Aim of the exercise —
Line by line, copy the material below exactly as given.

Dataset section —
╔══

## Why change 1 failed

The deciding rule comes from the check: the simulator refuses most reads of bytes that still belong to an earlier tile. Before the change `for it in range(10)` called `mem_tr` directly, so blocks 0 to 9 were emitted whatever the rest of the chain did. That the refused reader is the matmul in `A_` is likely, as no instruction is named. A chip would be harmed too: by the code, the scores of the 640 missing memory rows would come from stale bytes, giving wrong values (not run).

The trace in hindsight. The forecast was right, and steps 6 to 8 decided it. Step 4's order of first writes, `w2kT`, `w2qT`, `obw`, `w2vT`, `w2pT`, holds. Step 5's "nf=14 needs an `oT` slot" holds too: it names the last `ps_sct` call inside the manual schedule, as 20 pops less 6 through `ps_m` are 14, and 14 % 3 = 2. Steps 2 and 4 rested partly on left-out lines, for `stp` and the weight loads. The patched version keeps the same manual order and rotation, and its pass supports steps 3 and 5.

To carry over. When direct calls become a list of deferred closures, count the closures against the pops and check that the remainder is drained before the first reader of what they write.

╚══

Response below —
## Why change 1 failed

The deciding rule comes from the check: the simulator refuses most reads of bytes that still belong to an earlier tile. Before the change `for it in range(10)` called `mem_tr` directly, so blocks 0 to 9 were emitted whatever the rest of the chain did. That the refused reader is the matmul in `A_` is likely, as no instruction is named. A chip would be harmed too: by the code, the scores of the 640 missing memory rows would come from stale bytes, giving wrong values (not run).

The trace in hindsight. The forecast was right, and steps 6 to 8 decided it. Step 4's order of first writes, `w2kT`, `w2qT`, `obw`, `w2vT`, `w2pT`, holds. Step 5's "nf=14 needs an `oT` slot" holds too: it names the last `ps_sct` call inside the manual schedule, as 20 pops less 6 through `ps_m` are 14, and 14 % 3 = 2. Steps 2 and 4 rested partly on left-out lines, for `stp` and the weight loads. The patched version keeps the same manual order and rotation, and its pass supports steps 3 and 5.

To carry over. When direct calls become a list of deferred closures, count the closures against the pops and check that the remainder is drained before the first reader of what they write.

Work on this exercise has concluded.